====== Data for analysis ======

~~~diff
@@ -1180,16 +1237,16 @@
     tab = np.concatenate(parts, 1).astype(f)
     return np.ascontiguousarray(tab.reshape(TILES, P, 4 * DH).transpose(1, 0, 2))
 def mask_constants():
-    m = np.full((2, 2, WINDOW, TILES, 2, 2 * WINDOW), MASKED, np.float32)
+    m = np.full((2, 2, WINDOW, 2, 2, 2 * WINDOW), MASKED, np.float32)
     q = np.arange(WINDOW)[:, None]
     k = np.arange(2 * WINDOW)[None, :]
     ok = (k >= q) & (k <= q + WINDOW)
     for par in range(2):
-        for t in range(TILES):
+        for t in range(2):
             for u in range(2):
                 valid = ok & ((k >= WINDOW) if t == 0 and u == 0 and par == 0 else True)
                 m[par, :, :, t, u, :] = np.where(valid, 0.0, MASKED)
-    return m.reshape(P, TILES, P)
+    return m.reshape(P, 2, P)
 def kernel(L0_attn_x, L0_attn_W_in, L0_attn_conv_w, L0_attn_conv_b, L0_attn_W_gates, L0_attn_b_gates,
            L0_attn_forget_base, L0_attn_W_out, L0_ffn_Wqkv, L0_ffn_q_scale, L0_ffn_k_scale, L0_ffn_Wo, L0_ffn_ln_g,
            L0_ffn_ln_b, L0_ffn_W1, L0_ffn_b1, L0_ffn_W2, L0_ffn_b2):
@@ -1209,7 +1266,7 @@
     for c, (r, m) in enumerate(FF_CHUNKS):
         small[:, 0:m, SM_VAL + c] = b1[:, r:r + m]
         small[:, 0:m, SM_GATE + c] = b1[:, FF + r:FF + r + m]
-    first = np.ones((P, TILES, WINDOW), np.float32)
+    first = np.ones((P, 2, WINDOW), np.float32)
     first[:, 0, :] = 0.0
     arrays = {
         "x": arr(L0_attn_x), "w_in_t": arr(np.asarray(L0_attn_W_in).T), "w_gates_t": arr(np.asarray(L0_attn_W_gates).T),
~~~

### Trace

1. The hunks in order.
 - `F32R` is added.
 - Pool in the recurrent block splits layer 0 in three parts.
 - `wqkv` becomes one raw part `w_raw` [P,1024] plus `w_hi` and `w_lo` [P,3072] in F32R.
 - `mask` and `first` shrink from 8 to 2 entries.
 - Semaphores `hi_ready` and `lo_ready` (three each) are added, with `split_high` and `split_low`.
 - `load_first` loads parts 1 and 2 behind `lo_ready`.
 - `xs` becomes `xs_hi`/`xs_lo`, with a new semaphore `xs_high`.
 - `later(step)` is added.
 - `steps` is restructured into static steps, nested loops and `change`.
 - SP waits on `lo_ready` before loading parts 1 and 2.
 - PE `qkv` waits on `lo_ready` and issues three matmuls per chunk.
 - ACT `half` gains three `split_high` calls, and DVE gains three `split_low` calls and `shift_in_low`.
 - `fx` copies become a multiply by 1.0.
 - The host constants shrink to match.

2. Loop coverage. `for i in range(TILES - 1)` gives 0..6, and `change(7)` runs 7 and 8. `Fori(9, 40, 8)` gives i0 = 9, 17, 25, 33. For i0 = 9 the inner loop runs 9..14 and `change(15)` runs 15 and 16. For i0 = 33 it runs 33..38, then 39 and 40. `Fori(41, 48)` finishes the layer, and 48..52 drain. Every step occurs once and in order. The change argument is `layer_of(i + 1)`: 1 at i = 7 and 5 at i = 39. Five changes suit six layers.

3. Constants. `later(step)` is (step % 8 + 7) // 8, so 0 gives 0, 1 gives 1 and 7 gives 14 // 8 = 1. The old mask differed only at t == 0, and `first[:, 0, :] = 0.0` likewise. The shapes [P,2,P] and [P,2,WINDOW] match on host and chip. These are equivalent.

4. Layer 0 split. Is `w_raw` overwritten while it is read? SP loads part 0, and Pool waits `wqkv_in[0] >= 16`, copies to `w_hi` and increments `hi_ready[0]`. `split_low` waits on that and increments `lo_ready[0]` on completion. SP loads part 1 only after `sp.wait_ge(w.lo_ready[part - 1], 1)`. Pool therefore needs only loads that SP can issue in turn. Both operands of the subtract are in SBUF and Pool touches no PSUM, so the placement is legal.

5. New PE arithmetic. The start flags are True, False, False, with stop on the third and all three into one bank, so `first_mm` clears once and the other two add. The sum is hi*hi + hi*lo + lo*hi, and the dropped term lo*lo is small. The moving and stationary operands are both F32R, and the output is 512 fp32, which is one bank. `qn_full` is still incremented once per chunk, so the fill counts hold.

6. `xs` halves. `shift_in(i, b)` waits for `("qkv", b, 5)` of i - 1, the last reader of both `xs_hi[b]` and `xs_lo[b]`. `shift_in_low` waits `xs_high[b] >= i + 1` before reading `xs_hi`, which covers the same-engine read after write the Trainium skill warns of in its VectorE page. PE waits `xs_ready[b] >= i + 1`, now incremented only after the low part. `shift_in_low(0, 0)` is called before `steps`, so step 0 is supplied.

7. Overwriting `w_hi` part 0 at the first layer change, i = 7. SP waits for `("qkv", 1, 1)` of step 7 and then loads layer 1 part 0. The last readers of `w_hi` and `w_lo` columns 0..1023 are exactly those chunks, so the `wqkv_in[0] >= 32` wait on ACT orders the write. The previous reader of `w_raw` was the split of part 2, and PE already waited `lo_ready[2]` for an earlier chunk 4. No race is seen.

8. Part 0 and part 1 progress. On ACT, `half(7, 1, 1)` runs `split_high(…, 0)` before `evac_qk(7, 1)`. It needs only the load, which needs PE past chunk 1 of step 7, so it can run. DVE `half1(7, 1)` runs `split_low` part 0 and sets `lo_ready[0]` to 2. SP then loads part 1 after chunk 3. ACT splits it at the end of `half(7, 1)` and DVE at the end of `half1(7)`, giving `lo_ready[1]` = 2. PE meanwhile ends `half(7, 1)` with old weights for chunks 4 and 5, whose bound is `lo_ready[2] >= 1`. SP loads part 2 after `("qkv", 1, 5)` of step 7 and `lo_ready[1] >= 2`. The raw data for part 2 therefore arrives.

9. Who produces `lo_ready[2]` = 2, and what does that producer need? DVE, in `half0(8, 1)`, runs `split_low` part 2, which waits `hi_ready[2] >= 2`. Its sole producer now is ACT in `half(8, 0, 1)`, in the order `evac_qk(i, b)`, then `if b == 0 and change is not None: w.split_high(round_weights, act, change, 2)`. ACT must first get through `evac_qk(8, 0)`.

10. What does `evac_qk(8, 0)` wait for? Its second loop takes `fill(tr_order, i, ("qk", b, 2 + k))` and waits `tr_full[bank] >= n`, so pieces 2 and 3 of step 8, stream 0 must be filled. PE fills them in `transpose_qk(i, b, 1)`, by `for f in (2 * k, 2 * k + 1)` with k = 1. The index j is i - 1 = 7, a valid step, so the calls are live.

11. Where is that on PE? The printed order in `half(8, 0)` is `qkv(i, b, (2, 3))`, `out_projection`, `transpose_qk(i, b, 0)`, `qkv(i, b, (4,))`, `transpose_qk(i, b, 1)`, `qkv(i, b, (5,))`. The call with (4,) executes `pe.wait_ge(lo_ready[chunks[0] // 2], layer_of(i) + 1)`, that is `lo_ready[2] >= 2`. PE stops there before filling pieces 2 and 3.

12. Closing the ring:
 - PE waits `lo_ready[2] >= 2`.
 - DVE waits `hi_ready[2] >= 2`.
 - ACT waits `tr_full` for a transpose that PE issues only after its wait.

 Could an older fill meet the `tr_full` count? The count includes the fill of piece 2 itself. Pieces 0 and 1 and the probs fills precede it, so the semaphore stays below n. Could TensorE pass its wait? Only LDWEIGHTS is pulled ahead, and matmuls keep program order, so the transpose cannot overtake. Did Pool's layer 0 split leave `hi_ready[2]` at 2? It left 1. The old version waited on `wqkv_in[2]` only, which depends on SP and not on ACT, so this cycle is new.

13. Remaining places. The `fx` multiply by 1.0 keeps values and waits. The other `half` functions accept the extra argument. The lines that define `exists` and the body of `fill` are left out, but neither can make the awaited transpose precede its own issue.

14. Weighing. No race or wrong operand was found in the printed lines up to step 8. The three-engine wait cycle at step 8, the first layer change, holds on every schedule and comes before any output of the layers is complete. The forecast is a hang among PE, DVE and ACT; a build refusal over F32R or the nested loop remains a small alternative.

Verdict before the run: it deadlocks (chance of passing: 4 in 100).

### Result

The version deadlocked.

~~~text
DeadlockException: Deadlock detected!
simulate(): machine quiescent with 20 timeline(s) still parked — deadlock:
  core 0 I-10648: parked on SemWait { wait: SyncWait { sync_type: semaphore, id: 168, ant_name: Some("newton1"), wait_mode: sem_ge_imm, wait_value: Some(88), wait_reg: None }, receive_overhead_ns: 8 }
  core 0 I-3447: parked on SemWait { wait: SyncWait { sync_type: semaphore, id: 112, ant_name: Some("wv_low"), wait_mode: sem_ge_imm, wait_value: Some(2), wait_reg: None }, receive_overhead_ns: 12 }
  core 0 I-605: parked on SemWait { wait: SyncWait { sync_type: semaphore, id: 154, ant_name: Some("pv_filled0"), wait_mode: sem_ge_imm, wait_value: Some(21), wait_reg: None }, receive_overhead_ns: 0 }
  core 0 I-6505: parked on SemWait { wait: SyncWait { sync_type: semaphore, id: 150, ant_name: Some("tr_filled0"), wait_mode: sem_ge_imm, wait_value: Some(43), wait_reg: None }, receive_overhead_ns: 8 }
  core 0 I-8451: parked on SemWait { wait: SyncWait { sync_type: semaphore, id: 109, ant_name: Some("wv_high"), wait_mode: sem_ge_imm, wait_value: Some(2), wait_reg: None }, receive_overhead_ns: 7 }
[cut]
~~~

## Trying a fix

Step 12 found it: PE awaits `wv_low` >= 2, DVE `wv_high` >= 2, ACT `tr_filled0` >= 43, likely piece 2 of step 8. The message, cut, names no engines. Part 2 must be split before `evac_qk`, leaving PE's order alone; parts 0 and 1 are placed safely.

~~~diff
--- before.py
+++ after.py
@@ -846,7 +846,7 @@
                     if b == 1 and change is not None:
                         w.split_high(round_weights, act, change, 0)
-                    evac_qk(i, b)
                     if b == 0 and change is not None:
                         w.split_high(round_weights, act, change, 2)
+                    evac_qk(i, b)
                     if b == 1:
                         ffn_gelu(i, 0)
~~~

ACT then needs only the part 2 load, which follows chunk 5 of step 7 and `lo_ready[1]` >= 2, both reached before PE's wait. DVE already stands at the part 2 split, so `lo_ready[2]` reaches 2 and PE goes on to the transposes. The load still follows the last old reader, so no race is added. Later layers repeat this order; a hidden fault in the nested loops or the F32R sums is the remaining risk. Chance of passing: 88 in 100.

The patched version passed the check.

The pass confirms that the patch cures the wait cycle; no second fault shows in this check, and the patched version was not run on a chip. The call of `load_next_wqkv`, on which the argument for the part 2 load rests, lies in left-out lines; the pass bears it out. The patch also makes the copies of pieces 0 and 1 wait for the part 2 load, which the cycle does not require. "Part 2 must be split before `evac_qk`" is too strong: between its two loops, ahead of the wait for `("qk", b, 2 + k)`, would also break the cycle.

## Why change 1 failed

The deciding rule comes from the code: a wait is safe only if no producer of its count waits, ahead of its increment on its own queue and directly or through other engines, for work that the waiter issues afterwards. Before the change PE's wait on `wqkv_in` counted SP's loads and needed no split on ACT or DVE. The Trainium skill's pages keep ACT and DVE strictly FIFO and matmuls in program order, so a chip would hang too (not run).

======

Copy back the listing above exactly, but only from the line with "DeadlockException: Deadlock detected!" through the line with "core 0 I-10648: parked", both ends included.

DeadlockException: Deadlock detected!
simulate(): machine quiescent with 20 timeline(s) still parked — deadlock:
  core 0 I-10648: parked on SemWait { wait: SyncWait { sync_type: semaphore, id: 168, ant_name: Some("newton1"), wait_mode: sem_ge_imm, wait_value: Some(88), wait_reg: None }, receive_overhead_ns: 8 }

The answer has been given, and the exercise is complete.